PETG FDA Food-Grade Compliance — 21 CFR 177.1630

PETG (glycol-modified polyethylene terephthalate) complies with FDA 21 CFR 177.1630, which covers polyethylene terephthalate resins for food-contact use. This compliance makes PETG suitable for food packaging, food-contact covers, thermoformed food trays, display covers over food products, and similar applications where the plastic surface contacts food directly or indirectly.

At a glance:

  • FDA regulation: 21 CFR 177.1630 — same regulation as PET bottle resin and PET-P bearing grade
  • Suitable for direct food contact in packaging, trays, containers, and equipment covers
  • EU food contact: compliant under EU Regulation 10/2011 for standard grades (verify lot)
  • PETG is NOT autoclavable — do not use for steam-sterilized food contact applications
  • Recyclable as PET copolymer (#1 or #7 — confirm local classification)
  • Request COC from supplier for regulated food-contact procurement

21 CFR 177.1630 — What It Covers

Title 21, CFR 177.1630 permits the use of polyethylene terephthalate resins (homopolymer and copolymer) as food-contact articles. PETG qualifies as a copolymer of PET. The regulation limits extractable adjuvants (antioxidants, mold-release agents, UV absorbers) to specified levels that present no safety concern in food contact.

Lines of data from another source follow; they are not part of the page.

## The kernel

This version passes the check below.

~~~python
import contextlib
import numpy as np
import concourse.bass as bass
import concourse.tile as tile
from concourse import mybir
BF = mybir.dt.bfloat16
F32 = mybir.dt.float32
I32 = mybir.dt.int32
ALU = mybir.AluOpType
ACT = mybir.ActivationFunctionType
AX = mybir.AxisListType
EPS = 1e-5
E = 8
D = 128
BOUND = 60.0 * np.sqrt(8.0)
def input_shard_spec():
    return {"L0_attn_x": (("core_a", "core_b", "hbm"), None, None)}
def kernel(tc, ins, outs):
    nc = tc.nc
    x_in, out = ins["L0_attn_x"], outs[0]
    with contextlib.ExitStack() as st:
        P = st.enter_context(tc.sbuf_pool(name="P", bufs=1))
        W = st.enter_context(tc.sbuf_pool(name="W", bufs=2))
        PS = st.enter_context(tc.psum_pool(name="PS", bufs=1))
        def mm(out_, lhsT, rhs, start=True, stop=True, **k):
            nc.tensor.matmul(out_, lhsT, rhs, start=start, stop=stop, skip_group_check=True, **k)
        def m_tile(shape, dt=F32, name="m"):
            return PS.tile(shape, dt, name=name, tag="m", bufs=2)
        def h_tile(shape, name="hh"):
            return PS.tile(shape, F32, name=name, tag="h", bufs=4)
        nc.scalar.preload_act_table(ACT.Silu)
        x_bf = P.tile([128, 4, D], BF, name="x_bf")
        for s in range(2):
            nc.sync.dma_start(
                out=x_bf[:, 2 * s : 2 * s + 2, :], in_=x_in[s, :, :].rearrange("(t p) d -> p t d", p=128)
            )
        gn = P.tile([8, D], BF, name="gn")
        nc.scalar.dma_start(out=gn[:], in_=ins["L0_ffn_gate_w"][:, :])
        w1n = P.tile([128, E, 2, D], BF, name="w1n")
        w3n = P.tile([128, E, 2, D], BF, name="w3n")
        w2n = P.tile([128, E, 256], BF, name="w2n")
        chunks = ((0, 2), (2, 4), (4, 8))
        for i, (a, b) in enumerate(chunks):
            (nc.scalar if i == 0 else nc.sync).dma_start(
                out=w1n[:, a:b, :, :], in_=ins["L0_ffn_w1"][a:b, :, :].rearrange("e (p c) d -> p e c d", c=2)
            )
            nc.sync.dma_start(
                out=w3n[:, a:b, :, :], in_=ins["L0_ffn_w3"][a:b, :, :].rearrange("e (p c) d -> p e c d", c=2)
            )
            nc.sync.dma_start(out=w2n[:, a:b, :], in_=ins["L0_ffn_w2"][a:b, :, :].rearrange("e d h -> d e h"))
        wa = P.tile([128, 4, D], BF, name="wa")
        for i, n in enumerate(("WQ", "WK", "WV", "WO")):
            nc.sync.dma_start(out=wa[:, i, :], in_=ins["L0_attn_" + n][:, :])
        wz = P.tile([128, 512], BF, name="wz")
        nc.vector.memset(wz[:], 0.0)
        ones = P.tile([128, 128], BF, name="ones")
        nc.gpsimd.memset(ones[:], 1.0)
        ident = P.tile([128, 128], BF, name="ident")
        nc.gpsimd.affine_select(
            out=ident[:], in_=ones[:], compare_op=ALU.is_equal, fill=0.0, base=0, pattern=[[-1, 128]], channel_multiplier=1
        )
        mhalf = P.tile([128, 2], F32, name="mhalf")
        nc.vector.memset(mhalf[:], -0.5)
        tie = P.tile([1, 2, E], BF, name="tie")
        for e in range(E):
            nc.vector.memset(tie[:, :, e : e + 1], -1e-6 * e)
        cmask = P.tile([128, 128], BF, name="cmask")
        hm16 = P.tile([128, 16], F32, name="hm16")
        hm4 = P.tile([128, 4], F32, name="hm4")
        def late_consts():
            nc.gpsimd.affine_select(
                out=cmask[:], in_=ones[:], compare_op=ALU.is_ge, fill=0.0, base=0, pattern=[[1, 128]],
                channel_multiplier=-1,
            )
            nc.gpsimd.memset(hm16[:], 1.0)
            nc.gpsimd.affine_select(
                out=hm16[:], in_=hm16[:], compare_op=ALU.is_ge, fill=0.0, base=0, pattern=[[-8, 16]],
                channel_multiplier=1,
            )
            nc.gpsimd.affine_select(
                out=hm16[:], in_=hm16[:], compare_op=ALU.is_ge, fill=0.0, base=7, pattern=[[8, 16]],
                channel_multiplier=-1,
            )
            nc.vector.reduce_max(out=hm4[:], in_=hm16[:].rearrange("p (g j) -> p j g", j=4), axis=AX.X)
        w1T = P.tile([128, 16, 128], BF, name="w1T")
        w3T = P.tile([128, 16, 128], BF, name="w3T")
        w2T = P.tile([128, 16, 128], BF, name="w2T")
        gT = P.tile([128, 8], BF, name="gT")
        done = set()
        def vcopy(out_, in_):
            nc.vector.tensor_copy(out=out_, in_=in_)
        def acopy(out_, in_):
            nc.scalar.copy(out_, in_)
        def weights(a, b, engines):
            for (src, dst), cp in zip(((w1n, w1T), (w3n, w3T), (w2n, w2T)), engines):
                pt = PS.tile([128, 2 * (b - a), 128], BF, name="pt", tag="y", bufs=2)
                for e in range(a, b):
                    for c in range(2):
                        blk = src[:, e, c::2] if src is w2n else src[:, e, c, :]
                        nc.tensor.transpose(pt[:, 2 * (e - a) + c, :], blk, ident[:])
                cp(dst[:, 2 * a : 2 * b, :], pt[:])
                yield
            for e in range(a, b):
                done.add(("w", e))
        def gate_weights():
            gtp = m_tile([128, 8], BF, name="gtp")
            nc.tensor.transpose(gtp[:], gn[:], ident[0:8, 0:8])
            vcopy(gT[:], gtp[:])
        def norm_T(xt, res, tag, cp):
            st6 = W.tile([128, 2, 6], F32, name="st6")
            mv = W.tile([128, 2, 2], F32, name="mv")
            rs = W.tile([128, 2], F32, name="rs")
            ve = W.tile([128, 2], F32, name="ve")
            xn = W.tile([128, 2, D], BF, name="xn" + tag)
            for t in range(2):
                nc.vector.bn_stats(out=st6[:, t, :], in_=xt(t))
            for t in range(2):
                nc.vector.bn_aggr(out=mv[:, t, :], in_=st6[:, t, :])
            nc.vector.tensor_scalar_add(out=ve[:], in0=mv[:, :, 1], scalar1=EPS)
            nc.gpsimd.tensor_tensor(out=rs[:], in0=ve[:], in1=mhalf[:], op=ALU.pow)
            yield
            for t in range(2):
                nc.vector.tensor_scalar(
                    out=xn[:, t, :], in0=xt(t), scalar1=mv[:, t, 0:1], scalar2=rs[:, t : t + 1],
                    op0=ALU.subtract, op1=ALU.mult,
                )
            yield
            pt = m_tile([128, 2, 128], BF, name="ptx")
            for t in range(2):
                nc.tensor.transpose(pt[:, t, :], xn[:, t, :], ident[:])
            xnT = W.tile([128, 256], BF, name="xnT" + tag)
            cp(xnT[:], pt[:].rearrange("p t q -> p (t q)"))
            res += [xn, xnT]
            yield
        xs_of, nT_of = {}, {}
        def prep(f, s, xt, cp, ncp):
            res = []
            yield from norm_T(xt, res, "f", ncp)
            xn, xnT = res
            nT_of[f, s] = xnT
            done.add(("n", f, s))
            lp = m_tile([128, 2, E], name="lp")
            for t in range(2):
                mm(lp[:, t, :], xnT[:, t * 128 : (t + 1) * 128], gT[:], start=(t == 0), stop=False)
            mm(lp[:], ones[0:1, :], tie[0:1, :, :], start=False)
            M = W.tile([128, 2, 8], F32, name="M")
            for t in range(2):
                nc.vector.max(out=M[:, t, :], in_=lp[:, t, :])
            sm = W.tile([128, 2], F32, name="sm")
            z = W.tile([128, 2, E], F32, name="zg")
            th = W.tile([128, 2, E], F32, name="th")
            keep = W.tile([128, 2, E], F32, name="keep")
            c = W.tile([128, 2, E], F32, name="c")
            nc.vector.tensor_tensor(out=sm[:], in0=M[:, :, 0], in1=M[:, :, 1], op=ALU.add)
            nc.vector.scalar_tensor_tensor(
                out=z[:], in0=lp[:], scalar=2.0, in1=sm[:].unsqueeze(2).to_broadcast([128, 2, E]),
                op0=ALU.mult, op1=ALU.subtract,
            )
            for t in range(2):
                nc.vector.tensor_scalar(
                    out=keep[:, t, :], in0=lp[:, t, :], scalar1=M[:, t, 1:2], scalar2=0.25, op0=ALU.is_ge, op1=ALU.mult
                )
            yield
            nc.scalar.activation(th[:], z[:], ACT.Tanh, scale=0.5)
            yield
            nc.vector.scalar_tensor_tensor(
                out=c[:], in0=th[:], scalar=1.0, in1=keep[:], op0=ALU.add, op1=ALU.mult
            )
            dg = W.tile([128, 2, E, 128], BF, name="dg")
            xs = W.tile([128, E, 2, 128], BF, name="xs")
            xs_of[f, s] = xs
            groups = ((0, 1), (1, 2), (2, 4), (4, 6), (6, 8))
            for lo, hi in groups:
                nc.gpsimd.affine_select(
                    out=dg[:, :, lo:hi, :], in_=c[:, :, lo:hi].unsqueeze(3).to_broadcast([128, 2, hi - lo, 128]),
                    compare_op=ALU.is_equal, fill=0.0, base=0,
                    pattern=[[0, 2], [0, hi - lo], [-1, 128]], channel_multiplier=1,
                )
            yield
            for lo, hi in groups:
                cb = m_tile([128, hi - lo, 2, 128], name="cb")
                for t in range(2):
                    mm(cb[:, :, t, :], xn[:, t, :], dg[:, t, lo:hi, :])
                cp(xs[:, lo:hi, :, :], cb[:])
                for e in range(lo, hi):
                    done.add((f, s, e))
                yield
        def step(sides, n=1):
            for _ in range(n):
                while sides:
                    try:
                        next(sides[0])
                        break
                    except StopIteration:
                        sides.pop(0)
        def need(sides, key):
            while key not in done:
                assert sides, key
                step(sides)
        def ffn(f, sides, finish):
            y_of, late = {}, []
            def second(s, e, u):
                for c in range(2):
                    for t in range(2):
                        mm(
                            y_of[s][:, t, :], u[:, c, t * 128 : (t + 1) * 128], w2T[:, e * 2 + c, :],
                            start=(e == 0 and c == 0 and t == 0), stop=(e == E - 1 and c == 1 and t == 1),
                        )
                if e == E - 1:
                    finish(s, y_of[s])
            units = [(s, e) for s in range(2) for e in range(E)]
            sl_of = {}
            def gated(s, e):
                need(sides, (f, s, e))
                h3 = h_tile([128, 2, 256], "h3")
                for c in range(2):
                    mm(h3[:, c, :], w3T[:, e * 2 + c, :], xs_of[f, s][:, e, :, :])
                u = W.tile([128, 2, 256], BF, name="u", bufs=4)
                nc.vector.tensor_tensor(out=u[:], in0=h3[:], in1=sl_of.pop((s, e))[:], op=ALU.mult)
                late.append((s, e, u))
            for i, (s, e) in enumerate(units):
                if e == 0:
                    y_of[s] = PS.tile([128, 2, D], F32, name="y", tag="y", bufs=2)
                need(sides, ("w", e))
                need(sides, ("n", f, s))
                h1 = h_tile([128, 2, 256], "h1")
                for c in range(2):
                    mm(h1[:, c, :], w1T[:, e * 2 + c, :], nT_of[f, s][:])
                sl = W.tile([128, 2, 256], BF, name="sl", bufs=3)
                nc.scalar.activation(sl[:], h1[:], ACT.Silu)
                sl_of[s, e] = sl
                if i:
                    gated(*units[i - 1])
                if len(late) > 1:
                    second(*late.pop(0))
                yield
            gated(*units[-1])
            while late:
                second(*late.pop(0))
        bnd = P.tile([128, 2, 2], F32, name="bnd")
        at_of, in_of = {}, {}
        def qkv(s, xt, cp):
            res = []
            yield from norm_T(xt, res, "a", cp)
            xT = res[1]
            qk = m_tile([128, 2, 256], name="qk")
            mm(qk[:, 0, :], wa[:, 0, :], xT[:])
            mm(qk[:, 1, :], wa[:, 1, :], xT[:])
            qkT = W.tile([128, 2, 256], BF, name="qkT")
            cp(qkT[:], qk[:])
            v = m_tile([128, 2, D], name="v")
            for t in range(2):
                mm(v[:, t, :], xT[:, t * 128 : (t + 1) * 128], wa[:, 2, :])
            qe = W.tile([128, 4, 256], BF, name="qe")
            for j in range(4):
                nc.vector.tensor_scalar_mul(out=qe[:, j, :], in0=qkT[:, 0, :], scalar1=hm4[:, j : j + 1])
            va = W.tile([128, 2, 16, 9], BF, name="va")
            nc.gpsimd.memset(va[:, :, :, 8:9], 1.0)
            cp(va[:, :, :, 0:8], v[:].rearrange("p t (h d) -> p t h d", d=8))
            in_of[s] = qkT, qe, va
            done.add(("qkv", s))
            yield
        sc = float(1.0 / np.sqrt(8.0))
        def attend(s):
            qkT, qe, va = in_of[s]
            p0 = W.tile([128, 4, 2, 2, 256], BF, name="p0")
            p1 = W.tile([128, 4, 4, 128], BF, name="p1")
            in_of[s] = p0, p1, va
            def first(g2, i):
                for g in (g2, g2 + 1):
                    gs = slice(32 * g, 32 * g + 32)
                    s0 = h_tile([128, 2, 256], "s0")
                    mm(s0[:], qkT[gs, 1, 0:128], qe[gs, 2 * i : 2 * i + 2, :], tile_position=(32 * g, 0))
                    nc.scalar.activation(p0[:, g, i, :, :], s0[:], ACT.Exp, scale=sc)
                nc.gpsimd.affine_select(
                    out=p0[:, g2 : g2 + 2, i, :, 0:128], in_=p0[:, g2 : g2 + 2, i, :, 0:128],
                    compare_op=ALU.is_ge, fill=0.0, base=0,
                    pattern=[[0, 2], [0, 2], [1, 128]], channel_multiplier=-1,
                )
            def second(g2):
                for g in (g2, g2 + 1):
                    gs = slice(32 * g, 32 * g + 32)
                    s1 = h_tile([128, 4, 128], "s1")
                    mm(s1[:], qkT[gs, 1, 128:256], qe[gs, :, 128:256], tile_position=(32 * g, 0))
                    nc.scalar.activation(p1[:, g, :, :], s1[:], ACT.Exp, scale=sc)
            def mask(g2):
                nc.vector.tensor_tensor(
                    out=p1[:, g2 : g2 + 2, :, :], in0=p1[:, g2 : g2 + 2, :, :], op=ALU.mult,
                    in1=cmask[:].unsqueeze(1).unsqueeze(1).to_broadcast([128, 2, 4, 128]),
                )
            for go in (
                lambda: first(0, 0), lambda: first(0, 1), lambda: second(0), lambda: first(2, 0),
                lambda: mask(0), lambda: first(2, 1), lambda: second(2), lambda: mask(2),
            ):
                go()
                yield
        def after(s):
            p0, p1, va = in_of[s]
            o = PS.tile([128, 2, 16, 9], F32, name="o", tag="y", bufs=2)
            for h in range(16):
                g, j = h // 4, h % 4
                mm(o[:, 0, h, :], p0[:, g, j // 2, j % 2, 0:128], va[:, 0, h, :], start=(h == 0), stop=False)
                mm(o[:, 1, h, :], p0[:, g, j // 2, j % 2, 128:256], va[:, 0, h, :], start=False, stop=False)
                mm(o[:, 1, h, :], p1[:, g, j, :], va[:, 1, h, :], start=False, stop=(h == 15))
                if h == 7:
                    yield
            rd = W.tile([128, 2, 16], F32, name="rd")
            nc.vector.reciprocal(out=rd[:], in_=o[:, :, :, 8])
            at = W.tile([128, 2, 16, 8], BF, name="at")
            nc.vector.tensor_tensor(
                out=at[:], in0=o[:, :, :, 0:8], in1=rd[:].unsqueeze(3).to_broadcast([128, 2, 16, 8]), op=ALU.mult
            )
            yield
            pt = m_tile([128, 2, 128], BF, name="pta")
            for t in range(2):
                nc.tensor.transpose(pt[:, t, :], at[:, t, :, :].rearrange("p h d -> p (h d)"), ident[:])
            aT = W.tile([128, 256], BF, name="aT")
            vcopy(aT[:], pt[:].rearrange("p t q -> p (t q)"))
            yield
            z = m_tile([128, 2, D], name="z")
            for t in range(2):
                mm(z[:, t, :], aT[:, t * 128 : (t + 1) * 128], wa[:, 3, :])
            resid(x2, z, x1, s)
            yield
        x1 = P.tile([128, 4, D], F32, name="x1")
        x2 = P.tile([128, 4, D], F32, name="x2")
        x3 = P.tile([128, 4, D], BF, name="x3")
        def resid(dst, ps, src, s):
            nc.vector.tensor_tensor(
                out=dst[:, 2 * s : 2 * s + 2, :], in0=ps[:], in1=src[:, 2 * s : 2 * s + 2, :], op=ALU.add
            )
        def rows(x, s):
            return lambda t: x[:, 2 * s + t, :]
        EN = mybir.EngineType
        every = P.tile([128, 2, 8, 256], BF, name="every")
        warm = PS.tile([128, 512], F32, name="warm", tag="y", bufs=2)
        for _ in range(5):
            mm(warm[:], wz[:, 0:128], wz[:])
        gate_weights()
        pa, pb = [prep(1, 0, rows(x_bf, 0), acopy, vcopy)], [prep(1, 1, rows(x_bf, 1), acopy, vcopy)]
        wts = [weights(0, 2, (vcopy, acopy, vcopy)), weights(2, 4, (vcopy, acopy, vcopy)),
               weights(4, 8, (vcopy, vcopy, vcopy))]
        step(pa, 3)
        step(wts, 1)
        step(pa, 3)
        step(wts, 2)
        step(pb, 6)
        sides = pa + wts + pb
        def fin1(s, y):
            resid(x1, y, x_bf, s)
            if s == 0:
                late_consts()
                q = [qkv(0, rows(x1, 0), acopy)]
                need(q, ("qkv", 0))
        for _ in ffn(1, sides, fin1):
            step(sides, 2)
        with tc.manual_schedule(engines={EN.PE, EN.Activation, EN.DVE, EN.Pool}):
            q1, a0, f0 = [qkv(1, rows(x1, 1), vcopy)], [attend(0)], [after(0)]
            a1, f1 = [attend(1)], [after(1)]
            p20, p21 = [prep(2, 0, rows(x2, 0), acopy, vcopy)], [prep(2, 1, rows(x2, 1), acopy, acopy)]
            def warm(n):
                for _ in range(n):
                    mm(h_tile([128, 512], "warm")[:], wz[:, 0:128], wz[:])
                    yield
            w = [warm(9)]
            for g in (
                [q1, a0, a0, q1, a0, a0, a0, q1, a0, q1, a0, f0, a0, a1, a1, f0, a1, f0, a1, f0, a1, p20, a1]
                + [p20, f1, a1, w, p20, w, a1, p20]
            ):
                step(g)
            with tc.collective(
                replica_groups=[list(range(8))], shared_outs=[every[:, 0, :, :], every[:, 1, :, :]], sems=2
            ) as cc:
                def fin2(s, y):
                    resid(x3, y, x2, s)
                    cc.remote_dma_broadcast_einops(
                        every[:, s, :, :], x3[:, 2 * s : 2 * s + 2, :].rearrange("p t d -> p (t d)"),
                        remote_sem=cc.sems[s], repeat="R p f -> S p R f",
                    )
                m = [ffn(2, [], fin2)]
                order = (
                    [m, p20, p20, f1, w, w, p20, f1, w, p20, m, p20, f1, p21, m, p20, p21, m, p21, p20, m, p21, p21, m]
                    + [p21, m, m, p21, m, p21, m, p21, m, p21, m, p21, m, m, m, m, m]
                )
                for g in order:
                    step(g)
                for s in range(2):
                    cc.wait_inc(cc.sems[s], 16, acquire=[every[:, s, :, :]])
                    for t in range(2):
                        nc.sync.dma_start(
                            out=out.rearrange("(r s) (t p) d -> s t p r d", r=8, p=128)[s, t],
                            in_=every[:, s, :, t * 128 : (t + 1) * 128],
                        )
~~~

Standard clear PETG from Eastman Chemical and equivalent producers meets this requirement as produced. Colored and specialty grades (UV-stabilized, tinted, anti-static) must be individually confirmed — the colorants and additives must themselves be FDA-approved at the use levels present.

PETG and bearing-grade PET (Ertalyte) are both regulated under 21 CFR 177.1630 because both are PET-family polymers. This does not mean they are the same material or interchangeable. Confirm the specific grade (PETG amorphous vs PET-P semi-crystalline) meets the mechanical and performance requirements of your application before citing the shared FDA regulation.


Food-Contact Applications for PETG

Food Packaging (Clamshells, Trays, Blister Packs)

Thermoformed PETG packaging is a primary use for food contact compliance:

  • Deli and bakery clamshell containers
  • Produce and prepared food trays
  • Pharmaceutical and food supplement blister packs
  • Rigid lidding for food service containers

PETG packaging is frequently recycled under the #1 (PET) resin code, though technically PETG is a copolymer; confirm local recycler acceptance.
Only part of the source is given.